Двадцать пять арестантов остались запертыми со всех сторон в предбаннике. Они держали в руках только носовые платки или заменяющие их куски разорванных сорочек. Те из них, чья худоба все же сохранила еще тонкий слой дубленого мяса в той непритязательной части тела, посредством которой природа наградила нас счастливым даром сидеть – те счастливчики сидели на теплых каменных скамьях, выложенных изумрудными и малиново-коричневыми изразцами. (Бутырские бани по роскоши оформления далеко оставляют позади себя Сандуновские, и, говорят, некотрые любознательные иностранцы специально предавали себя в руки ЧеКа, чтобы только помыться в этих банях.) Другие же арестанты, исхудавшие до того, что не могли уже сидеть иначе, как на мягком, – ходили из конца в конец предбанника, не закрывая своей срамоты и жаркими спорами пытаясь проникнуть за завесу происходящего.

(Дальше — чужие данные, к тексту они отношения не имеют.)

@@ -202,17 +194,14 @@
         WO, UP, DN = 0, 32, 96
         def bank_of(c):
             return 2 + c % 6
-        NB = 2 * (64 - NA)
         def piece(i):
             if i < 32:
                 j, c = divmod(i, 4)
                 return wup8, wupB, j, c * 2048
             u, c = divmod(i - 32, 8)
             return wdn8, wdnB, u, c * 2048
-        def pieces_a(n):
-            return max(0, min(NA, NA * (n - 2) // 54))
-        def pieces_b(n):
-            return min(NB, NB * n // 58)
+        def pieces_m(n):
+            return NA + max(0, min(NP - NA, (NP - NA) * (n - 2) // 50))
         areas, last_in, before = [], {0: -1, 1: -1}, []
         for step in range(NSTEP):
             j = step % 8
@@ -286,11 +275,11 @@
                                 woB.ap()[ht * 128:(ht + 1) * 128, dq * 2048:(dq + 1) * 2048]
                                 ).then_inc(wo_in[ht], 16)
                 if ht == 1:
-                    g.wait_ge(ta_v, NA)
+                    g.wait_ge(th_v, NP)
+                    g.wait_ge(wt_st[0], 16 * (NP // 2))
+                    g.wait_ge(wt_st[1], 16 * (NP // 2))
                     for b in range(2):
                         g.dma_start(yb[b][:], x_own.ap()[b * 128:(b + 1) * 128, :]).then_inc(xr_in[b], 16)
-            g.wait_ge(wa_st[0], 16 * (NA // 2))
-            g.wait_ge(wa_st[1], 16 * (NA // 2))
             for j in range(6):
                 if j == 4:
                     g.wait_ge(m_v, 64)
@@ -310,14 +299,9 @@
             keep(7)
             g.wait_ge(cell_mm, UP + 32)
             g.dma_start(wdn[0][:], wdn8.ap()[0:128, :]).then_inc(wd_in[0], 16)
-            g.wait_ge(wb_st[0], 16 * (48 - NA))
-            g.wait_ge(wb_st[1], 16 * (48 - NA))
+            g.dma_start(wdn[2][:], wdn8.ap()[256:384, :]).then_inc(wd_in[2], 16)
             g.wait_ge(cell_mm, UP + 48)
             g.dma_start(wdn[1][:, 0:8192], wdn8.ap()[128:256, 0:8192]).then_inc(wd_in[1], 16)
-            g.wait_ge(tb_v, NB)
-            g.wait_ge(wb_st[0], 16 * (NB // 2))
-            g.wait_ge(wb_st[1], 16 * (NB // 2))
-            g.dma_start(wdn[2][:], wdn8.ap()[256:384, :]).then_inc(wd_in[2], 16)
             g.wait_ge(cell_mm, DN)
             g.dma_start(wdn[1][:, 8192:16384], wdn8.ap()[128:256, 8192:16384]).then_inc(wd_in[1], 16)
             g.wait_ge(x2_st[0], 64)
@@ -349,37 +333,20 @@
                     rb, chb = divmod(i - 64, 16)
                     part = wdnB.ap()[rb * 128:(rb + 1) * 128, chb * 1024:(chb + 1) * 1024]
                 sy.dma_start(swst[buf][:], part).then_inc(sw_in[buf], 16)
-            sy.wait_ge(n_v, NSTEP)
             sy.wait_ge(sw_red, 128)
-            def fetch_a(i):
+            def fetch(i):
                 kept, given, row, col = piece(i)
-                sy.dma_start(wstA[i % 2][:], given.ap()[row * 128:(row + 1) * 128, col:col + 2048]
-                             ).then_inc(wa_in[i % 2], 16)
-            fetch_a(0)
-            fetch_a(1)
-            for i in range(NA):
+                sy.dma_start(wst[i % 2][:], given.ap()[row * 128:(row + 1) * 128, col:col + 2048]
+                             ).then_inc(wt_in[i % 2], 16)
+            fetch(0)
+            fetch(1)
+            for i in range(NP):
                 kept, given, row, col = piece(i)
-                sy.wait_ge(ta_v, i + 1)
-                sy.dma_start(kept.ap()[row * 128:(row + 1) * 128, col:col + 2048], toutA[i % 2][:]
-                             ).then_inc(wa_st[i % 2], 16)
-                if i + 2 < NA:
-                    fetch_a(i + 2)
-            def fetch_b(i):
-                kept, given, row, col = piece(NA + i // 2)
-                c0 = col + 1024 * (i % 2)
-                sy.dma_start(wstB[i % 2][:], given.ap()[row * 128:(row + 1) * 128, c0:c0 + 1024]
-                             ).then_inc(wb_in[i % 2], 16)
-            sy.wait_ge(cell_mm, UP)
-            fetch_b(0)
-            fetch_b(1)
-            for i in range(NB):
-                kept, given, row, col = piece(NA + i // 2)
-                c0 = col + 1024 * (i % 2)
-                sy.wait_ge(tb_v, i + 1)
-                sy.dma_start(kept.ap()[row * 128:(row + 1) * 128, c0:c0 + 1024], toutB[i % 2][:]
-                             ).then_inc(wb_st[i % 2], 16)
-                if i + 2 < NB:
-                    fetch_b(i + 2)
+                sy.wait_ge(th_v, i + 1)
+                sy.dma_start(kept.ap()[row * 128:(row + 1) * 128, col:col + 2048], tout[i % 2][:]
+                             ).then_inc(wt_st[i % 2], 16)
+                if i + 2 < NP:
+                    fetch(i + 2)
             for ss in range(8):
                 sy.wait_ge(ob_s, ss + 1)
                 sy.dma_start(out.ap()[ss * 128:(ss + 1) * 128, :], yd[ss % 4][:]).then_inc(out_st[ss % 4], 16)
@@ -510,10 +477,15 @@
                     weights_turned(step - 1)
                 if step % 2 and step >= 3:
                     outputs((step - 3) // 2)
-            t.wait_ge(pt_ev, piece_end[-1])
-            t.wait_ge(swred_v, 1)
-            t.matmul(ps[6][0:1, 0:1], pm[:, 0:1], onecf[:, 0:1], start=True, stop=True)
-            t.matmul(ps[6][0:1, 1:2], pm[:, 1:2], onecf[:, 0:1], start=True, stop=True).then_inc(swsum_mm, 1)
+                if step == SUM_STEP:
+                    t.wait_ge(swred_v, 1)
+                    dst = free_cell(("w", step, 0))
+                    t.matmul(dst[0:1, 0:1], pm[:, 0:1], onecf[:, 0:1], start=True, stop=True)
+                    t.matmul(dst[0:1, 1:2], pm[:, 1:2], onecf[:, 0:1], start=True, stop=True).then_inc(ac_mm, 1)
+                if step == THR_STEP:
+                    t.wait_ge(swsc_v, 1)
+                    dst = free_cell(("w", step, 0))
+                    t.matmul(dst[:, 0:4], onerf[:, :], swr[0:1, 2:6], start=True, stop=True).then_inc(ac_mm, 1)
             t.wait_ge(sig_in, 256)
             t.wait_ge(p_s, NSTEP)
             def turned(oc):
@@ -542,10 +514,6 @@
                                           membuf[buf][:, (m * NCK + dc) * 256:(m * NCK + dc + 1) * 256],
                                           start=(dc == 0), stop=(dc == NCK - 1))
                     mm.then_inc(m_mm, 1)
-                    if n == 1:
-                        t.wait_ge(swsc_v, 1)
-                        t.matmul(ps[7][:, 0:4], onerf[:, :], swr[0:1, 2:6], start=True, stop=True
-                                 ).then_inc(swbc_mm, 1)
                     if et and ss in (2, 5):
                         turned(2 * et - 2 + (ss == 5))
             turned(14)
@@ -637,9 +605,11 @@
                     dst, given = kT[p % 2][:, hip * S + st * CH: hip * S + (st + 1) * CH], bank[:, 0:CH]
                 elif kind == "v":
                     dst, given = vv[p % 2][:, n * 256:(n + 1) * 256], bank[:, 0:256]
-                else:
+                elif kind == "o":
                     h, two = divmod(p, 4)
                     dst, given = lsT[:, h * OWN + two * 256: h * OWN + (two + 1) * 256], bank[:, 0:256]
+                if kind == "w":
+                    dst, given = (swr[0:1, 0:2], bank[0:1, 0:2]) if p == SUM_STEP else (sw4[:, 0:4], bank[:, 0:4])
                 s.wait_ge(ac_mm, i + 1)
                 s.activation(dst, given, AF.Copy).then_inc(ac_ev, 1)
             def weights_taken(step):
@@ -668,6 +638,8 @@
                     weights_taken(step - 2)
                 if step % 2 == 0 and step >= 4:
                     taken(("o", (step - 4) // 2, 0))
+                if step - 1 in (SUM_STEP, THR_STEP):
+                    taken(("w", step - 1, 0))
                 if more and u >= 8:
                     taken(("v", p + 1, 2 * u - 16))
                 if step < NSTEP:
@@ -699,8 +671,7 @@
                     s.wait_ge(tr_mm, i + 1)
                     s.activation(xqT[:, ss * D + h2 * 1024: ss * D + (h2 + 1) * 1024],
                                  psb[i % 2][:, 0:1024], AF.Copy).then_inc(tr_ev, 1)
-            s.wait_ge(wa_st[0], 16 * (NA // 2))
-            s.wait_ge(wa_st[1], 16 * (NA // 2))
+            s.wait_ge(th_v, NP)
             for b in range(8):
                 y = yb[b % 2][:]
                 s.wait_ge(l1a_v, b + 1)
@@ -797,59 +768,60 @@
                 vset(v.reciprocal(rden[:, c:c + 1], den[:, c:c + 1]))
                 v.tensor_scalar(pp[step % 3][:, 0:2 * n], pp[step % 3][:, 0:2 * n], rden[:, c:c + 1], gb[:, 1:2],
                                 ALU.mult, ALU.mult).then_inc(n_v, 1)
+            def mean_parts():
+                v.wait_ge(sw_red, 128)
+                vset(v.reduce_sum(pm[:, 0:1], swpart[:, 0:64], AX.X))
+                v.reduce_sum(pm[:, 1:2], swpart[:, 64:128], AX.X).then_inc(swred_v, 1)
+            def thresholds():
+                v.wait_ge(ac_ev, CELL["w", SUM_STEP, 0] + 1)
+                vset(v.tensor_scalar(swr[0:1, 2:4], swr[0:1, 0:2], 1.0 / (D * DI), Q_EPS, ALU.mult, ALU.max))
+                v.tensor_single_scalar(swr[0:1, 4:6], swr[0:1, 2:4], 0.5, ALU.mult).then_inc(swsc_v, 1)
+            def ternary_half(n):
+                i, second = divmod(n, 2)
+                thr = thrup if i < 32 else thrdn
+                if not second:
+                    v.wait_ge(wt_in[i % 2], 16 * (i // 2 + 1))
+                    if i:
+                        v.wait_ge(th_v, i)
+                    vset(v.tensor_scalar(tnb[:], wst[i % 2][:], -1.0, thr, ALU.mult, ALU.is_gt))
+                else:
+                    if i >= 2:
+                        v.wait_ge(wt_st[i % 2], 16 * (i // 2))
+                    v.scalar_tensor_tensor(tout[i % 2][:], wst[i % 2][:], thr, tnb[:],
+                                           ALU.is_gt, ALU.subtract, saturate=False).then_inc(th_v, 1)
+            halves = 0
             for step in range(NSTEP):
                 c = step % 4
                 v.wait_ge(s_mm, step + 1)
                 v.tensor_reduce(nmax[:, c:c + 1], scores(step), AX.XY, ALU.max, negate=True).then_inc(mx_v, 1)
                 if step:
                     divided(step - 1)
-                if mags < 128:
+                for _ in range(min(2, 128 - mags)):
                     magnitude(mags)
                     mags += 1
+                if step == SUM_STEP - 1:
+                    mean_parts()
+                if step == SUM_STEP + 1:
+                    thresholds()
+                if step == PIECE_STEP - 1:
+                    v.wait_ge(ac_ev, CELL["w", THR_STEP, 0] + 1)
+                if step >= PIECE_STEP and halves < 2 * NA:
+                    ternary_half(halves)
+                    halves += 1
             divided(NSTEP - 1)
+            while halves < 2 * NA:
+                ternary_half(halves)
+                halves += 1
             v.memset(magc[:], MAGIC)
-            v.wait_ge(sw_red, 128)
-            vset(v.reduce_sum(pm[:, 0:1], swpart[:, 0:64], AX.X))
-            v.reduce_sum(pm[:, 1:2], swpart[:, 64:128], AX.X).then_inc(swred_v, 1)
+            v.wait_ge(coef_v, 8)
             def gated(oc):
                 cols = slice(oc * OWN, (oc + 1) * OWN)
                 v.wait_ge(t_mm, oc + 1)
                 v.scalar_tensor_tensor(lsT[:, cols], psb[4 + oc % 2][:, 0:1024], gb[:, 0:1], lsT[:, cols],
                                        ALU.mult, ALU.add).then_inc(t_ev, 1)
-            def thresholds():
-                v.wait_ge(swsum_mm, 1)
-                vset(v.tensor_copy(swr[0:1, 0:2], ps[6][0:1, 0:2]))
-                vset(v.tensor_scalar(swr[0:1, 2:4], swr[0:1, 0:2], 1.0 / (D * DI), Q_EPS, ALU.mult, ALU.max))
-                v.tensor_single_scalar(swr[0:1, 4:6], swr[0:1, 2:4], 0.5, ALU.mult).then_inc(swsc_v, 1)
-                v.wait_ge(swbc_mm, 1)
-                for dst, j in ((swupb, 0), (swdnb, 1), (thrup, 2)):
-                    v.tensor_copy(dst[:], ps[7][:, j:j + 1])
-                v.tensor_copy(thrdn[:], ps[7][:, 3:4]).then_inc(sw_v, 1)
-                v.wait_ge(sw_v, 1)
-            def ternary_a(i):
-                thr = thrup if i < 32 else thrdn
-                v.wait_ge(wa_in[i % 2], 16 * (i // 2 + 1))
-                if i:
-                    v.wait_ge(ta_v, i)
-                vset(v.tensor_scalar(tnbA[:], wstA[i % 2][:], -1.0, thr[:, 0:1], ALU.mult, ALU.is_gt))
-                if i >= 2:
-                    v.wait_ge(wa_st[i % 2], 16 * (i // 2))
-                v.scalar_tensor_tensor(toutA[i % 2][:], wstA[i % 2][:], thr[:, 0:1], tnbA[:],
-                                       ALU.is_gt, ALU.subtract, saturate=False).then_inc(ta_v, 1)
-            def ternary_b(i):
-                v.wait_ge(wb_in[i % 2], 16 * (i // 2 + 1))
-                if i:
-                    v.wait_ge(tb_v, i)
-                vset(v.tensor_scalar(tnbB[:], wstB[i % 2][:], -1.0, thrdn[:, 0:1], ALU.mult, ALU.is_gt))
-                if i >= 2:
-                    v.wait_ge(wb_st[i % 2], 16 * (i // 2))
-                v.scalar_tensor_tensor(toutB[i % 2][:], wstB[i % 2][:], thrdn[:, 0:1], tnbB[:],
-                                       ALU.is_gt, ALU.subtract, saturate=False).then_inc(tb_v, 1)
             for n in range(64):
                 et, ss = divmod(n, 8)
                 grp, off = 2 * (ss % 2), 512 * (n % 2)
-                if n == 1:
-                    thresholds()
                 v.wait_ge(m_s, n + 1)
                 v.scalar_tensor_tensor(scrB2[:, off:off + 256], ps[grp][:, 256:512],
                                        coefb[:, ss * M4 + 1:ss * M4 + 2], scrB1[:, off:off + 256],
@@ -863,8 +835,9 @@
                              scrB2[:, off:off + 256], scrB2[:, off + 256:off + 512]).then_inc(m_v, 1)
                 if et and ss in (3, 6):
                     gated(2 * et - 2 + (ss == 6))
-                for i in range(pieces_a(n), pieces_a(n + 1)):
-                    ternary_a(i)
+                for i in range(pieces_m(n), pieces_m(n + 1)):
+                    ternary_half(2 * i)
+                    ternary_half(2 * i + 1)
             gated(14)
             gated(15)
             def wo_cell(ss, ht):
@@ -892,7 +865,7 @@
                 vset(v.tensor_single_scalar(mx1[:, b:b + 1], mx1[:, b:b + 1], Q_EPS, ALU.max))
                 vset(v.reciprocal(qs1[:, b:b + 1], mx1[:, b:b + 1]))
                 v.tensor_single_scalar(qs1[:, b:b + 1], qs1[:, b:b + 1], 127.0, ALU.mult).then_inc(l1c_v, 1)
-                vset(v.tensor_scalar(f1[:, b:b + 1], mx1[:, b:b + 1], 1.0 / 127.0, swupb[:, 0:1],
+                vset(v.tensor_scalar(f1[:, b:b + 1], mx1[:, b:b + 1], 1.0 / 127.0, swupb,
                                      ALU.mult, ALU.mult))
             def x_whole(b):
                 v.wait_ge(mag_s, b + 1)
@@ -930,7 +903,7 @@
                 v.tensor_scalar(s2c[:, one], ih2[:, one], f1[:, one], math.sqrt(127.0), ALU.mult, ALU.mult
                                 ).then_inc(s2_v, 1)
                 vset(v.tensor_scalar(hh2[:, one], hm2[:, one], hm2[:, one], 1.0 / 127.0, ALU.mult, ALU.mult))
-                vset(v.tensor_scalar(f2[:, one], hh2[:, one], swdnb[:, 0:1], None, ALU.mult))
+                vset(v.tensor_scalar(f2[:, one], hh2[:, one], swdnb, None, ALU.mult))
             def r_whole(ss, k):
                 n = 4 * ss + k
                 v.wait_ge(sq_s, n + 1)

Однако, их столько часов продержали в предбаннике, что споры утихли, тела покрылись пупырышками, а желудки, привыкшие с десяти часов вечера ко сну, тоскливо взывали о наполнении. Среди арестантов победила партия пессимистов, утверждавших, что через решетки в стенах и в полу уже втекает отравленный газ, и сейчас все они умрут. Некоторым уже стало дурно от явного запаха газа.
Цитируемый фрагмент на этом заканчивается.